Nesta retomada das atividades, Gabriel Sara fez um trabalho mais leve do que os seus companheiros. Mas deve retomar o ritmo normal nos próximos dias, fazendo a sua volta ao time contra o Atlético-GO. Já Hernanes deve ser opção para Diniz no banco de reservas.

Em má fase, o São Paulo ainda não venceu em 2021. O time, assim, perdeu a liderança do Brasileirão para o Internacional e está com 58 pontos, na segunda posição e a quatro do primeiro colocado.

EMBOSCADA

A diretoria do São Paulo utilizou as redes sociais e seu site oficial nesta terça-feira para discordar da determinação do Tribunal de Justiça do Estado de São Paulo (TJ-SP) em liberar, na segunda, nove dos 14 presos responsáveis pelo ataque ao ônibus do clube no último sábado, antes da partida contra o Coritiba, no estádio do Morumbi, na capital paulista, pelo Campeonato Brasileiro.
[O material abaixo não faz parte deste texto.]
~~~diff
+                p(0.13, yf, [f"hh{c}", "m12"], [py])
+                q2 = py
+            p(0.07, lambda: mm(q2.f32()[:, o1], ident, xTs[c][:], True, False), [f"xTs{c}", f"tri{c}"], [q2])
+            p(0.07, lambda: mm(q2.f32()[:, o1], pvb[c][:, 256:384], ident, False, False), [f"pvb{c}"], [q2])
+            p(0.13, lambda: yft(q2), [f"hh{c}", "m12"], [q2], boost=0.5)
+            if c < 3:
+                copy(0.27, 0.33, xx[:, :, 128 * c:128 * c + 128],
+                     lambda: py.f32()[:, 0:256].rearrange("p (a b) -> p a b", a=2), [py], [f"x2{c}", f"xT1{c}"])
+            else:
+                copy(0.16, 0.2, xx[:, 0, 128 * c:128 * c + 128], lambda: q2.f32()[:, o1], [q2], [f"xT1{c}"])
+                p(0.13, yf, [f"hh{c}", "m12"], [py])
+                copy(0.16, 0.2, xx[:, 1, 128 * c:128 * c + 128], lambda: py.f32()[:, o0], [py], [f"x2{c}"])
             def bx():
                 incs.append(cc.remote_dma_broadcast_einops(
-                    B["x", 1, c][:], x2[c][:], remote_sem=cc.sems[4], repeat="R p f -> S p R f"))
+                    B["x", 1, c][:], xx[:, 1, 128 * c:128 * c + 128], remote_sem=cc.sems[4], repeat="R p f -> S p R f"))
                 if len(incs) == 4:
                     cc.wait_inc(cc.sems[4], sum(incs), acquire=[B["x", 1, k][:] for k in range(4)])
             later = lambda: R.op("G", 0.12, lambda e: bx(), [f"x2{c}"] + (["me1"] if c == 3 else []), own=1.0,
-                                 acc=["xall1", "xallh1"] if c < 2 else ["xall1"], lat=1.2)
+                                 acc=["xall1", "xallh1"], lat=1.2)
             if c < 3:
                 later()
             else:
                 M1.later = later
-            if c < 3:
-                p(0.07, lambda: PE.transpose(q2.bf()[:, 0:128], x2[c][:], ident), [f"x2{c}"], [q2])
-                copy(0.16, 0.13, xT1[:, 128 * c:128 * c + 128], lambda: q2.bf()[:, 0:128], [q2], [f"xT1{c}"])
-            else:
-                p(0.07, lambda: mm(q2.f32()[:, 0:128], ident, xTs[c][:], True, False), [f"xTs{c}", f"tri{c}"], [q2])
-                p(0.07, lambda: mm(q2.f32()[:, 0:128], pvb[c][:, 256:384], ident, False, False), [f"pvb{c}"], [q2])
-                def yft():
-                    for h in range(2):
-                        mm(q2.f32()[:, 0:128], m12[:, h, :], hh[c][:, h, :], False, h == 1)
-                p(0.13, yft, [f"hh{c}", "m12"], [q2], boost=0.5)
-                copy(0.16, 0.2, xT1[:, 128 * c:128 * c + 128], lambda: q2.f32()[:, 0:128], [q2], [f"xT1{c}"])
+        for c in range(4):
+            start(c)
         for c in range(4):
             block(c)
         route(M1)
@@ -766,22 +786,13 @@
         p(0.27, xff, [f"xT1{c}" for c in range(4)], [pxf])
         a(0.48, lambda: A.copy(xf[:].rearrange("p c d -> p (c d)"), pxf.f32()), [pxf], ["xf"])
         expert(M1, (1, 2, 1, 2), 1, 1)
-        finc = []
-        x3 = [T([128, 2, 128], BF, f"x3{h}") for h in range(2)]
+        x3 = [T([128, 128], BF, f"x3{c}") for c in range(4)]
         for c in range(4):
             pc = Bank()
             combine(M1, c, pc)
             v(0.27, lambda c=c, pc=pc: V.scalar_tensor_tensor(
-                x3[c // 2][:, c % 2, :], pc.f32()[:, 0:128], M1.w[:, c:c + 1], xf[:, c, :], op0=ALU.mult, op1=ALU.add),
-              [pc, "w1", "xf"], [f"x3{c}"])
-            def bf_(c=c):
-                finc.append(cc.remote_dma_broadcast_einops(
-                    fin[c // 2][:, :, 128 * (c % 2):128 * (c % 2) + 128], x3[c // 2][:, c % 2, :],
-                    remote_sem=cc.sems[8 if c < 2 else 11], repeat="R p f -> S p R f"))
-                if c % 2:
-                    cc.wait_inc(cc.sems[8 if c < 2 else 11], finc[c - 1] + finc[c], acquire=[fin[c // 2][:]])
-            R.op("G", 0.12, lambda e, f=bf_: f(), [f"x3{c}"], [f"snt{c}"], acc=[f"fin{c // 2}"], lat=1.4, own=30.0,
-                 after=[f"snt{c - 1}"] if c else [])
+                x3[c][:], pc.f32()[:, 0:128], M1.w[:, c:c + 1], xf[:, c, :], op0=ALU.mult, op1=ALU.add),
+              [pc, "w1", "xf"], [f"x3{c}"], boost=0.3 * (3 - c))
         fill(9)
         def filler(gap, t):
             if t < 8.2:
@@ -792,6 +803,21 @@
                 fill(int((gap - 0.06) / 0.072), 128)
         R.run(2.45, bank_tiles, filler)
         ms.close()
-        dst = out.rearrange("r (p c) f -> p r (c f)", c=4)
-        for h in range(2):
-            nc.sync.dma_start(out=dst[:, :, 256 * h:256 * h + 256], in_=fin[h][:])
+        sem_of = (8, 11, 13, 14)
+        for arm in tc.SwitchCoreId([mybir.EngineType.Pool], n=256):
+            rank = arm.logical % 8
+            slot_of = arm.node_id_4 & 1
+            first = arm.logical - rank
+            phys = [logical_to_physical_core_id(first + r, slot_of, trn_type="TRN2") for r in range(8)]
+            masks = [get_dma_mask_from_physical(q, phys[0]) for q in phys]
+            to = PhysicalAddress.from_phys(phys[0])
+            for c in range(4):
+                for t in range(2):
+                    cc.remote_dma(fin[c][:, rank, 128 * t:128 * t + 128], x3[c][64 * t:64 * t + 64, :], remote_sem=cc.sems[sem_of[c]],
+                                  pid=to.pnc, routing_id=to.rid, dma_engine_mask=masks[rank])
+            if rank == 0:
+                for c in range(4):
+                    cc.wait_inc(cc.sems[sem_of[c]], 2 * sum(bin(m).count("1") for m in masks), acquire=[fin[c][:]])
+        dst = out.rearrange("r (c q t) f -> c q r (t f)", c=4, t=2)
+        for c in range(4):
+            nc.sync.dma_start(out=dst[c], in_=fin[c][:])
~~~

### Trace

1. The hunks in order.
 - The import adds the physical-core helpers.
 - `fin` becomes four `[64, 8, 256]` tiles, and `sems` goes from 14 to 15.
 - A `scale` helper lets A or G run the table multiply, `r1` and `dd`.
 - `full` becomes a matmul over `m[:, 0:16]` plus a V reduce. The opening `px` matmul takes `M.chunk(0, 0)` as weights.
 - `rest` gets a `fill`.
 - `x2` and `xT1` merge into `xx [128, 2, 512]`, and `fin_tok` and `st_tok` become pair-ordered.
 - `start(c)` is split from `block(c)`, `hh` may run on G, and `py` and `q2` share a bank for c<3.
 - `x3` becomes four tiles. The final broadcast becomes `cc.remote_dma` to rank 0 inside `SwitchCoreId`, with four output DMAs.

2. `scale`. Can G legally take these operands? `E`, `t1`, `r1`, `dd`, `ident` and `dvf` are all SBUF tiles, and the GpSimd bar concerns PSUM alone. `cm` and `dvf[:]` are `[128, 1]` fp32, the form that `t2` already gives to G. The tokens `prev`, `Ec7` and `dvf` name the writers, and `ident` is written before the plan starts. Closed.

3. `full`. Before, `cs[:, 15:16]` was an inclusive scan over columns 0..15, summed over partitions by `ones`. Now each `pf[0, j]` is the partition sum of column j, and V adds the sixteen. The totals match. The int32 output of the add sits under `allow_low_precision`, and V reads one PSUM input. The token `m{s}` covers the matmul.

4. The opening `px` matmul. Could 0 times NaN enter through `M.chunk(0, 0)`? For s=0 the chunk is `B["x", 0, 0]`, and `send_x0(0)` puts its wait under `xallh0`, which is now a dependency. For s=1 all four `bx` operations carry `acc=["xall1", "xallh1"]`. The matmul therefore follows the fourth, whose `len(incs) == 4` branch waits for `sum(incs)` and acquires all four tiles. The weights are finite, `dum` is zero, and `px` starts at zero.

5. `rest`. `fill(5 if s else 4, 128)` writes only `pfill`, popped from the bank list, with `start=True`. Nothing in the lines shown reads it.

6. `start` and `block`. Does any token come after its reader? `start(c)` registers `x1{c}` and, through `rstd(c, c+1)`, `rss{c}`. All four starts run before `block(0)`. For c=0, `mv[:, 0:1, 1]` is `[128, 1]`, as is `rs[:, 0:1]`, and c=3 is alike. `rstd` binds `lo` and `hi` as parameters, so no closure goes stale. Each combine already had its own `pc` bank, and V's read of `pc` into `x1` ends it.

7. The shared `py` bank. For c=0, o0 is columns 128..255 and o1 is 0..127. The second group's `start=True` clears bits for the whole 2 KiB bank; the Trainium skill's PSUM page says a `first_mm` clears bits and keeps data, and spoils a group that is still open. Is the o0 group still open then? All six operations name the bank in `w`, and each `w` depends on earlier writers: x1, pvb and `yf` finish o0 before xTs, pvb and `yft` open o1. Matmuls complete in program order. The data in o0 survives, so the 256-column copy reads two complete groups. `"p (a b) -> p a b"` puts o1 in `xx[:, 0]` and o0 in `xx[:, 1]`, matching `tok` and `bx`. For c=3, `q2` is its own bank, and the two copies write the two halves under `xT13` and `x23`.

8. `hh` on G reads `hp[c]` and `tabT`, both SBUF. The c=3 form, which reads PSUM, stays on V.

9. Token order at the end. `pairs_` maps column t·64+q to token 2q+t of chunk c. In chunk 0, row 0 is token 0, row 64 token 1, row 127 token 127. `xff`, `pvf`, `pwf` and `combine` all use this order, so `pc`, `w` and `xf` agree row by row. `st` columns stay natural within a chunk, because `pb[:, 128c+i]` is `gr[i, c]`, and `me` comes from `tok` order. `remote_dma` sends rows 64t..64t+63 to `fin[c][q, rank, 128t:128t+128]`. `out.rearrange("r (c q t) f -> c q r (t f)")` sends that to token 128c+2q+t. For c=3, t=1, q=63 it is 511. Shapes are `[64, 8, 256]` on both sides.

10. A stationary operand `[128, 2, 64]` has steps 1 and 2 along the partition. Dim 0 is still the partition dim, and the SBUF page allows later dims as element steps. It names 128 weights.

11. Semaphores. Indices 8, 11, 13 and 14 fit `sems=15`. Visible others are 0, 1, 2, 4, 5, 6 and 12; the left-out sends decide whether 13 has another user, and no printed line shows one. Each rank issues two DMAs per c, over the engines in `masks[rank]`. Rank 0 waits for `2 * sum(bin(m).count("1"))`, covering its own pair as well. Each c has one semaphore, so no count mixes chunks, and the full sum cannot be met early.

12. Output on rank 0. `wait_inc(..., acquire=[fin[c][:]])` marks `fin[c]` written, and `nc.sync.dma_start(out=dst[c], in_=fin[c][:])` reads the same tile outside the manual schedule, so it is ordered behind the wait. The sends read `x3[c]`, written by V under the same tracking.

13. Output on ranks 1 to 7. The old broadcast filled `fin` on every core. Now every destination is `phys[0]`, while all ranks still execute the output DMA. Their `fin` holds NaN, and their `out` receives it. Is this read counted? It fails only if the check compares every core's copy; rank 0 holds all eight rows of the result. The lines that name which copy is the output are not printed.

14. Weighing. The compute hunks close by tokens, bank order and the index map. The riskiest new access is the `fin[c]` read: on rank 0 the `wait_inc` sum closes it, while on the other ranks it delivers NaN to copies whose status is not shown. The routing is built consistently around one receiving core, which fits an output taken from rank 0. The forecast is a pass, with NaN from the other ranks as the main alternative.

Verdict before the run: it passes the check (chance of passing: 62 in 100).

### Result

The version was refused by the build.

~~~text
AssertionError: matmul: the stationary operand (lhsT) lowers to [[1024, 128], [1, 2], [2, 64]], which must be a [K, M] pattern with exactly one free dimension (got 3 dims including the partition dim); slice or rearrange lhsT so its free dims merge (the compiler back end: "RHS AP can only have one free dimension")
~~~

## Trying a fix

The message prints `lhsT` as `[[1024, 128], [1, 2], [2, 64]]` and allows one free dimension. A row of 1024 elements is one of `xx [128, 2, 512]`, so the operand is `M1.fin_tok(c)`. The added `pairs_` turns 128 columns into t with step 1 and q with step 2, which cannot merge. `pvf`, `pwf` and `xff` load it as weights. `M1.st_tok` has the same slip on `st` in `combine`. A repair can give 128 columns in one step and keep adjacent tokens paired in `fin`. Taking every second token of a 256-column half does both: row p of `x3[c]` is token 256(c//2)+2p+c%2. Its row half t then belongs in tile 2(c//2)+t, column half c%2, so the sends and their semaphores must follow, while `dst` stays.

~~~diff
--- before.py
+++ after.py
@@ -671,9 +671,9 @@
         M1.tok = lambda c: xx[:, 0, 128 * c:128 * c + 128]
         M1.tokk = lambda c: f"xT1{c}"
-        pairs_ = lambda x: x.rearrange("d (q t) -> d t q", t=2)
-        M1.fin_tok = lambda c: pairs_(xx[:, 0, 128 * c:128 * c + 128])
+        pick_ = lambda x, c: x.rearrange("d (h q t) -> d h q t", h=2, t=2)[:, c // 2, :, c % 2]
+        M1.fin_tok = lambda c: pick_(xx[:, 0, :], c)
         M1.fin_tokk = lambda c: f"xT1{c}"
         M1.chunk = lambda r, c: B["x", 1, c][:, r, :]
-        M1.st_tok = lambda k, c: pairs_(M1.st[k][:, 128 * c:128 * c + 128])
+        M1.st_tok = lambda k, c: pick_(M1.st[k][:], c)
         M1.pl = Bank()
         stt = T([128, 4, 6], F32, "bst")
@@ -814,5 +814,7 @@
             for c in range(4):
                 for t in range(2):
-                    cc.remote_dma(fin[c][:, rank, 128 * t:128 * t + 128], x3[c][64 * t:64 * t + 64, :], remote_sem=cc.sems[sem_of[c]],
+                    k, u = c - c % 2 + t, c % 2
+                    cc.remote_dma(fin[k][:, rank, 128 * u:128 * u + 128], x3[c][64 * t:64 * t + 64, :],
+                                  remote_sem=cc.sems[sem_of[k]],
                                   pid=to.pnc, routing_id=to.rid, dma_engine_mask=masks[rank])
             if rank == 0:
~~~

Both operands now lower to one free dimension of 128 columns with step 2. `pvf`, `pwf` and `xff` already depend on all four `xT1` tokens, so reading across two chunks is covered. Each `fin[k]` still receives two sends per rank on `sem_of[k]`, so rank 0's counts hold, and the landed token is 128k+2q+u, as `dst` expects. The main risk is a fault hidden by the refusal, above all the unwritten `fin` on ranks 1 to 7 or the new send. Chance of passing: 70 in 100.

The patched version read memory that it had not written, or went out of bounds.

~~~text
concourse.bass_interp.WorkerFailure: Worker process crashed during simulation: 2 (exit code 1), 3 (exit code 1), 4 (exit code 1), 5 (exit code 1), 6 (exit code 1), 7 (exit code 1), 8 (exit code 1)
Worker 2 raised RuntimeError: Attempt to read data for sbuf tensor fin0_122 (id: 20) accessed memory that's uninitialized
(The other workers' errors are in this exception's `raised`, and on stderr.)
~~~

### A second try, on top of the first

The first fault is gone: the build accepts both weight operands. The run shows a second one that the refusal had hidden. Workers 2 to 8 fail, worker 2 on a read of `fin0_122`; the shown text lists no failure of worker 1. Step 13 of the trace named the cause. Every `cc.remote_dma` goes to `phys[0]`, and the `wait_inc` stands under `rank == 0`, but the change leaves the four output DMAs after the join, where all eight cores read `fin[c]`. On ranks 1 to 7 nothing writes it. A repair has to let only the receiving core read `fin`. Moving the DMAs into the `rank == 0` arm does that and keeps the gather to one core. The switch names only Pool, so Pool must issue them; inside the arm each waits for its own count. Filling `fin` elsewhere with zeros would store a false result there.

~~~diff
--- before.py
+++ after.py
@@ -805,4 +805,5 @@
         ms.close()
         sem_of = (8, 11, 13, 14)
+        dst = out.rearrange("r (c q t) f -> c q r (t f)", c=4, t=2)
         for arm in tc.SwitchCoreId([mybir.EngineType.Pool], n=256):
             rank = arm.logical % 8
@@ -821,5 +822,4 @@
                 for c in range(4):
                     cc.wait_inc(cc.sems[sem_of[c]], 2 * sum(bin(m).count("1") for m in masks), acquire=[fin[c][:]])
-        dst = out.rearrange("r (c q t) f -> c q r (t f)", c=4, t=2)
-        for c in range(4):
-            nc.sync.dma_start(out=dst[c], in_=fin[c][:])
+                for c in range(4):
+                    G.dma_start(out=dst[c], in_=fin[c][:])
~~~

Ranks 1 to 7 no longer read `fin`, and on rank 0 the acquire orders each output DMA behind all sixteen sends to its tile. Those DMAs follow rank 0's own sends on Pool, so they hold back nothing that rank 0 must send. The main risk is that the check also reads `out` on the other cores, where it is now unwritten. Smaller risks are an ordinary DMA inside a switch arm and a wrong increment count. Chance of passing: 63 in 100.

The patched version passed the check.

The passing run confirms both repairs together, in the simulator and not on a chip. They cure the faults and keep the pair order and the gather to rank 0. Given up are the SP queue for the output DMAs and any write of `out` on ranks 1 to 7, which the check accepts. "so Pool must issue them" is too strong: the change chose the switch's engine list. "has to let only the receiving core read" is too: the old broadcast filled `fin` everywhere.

Em uma emboscada, cerca de 30 torcedores apedrejaram e dispararam rojões em direção ao ônibus do São Paulo no final da ponte Eusébio Matoso, na zona oeste de São Paulo. Ninguém da comissão técnica ou jogadores ficou ferido.

O clube trata o incidente como um "atentado terrorista", ainda mais depois de ser comprovada a existência de bombas caseiras com os presos. O GATE (Grupo de Ações Táticas Especiais) foi chamado no local para desativar os artefatos.

"O São Paulo promete cobrar as autoridades e quer uma punição mais severa aos envolvidos. Está comprovado, inclusive pela presença do GATE no local onde os indiciados foram surpreendidos, o encontro de artefatos explosivos de elevado potencial lesivo, além de pedras e pedaços de madeira. Não se pode esquecer que a fuselagem do ônibus em que a delegação se encontrava foi perfurada, com estilhaços atingindo atletas do clube", diz trecho de nota divulgada pelo clube.